En efecto, en este tiempo de pandemia, estas versiones formales de la democracia que tanto gustan a los enemigos de las libertades, se asocian fácilmente a planteamientos cerrados y opacos, desnaturalizando la esencia y la frescura de una forma de entender la vida y la convivencia basada en la libertad.

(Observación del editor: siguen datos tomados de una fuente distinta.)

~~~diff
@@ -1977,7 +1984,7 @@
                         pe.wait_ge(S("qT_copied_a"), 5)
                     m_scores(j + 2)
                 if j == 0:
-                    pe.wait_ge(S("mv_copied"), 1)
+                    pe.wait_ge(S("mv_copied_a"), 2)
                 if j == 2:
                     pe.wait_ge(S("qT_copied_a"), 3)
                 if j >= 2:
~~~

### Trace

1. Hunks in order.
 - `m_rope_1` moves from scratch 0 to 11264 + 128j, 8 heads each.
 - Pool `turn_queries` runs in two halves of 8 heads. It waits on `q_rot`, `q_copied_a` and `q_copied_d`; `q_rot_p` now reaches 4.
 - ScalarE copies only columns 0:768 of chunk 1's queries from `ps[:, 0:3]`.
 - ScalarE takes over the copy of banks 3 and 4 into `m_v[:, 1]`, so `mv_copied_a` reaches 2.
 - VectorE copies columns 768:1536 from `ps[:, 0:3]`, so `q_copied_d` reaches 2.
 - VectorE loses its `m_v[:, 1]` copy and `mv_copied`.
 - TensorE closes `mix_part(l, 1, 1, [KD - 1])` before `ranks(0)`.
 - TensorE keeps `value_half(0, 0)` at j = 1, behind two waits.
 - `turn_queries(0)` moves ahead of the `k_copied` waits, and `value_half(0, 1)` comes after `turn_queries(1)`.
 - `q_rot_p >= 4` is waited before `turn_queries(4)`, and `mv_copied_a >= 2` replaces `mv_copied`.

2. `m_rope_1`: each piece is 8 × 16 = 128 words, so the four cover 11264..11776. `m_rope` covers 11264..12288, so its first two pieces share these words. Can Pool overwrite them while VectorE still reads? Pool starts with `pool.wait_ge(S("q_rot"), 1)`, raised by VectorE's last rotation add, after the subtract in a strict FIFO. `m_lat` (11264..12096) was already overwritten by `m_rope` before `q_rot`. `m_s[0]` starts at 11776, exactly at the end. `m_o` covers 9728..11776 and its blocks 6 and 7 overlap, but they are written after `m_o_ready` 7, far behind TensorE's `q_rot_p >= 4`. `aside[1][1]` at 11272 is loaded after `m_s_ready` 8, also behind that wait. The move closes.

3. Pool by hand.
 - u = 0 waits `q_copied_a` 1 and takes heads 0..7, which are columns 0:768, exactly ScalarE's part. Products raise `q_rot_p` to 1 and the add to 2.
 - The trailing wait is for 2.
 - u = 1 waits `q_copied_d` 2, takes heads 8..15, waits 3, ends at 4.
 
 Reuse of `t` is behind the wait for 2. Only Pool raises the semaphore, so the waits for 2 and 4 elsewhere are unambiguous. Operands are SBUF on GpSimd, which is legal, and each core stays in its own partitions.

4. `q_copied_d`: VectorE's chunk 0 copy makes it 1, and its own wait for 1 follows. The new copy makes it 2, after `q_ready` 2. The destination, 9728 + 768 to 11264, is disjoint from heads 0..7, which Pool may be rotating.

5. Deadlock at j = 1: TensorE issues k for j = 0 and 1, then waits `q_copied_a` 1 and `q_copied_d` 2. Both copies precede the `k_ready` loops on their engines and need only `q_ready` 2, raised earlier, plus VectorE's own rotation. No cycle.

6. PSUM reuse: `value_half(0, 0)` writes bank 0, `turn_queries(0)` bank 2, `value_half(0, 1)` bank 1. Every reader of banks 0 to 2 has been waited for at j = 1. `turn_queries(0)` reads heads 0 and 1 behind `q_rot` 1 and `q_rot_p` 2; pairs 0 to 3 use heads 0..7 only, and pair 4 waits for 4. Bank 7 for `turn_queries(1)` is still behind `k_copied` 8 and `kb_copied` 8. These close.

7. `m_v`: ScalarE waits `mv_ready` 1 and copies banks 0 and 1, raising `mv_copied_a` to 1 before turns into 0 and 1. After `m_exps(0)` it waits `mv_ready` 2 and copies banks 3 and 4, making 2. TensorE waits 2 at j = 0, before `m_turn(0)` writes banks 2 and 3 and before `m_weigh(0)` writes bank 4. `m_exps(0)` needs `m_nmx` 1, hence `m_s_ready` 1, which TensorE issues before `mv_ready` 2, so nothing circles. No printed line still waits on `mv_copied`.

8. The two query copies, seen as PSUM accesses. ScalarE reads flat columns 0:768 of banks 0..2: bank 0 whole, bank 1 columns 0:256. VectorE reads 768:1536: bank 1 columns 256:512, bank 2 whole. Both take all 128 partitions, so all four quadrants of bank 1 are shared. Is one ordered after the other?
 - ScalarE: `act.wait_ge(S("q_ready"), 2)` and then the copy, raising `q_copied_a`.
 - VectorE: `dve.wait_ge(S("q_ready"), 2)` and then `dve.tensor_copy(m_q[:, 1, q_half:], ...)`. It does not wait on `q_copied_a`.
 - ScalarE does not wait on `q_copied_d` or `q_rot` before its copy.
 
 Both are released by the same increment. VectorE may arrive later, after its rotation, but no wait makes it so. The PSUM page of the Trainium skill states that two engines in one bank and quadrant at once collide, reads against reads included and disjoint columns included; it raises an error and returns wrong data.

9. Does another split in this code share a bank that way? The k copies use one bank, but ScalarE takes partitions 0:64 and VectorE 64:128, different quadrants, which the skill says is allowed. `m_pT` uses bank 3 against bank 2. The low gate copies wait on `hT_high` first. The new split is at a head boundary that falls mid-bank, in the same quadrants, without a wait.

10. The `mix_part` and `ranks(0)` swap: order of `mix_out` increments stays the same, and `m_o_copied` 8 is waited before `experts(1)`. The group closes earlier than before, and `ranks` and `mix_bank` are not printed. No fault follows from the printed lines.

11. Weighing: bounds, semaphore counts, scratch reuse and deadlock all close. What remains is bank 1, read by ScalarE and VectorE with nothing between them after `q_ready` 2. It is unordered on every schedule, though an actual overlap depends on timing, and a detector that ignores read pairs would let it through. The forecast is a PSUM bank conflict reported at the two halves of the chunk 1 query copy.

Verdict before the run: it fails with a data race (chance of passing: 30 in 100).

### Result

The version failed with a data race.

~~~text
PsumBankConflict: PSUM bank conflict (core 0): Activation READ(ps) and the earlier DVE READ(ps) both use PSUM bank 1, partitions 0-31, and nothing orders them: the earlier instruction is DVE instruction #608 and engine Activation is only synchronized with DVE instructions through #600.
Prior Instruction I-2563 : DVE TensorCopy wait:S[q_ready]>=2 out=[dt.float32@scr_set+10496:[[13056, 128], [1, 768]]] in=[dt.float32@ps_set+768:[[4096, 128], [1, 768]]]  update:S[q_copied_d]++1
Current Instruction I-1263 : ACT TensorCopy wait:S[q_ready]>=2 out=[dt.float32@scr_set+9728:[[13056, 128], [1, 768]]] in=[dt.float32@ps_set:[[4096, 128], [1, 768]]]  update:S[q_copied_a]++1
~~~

Por eso, hemos de recordar que el método democrático –entendido como mecanismo de representación de voluntades e intereses y como instrumento para lograr decisiones vinculantes- es, antes de nada, un instrumento de aplicación y realización de valores y principios.

 

La democracia se convirtió, no sin esfuerzo, en un paradigma universal e indiscutido que hoy, sin embargo, está cediendo en tantas latitudes a planteamientos totalitarios, de uno u otro signo. Sabemos que la democracia es, en suma, nuestro camino; sólo en ella se reconoce hoy nuestro destino. Por eso, es crucial, cueste lo que cueste, seguir impulsando los valores constitucionales y las cualidades democráticas. Porque la democracia –no se puede olvidar- es, en palabras de Friedrich, más un estilo de vida que una forma de gobierno. En efecto, se trata de un estilo que rezuma preocupación por la gente, capacidad de aprender, tolerancia, sensibilidad social, perspectiva crítica, optimismo, visión positiva y, por encima de todo, un compromiso constructivo y abierto con la dignidad de la persona. Justo lo contrario de lo que hoy discurre por los dictados del despótico y tiránico gobierno que, aunque nos pese, han elegido millones de españoles.

 

Y, finalmente, “colaborar en el fortalecimiento de unas relaciones pacíficas y de eficaz cooperación entre todos los pueblos de la Tierra” concluye el Preámbulo. Esta apremiante llamada de la Constitución a colaborar y cooperar para que la paz sea una realidad en todas las naciones y pueblos de la Tierra, encuentra hoy un especial eco en el corazón de la gente joven, a pesar de la pandemia. Tal vez se esté perfilando aquí un nuevo horizonte que defina espacios políticos más amplios y comprometidos. Tal vez la plenitud de nuestra ciudadanía española nos está exigiendo, con la voz de la Constitución, un compromiso más efectivo y más universal con el desarrollo y la cooperación internacionales, quizás comenzando con pasos decididos y novedosos en la promoción de la paz entre los países de nuestro entorno geográfico y cultural.

 

La real realidad es que se están vaciando los valores constitucionales, sobre todo desde la cúpula, y se instaura una tiranía que no encuentra más resistencia que la de un pequeño grupo de voces críticas y de colectivos rebeldes que no quieren regresar al autoritarismo. El silencio de los intelectuales es atronador y la ausencia de temple y coraje cívico proverbial. Se constata, en un nuevo aniversario de la Constitución, que de nuevo, como hace ya más de cuarenta años, que debemos sacudirnos, con inteligencia y compromiso, el yugo de esa deriva totalitaria que otra vez se cierne sobre nosotros. Es el principal desafío político para 2021.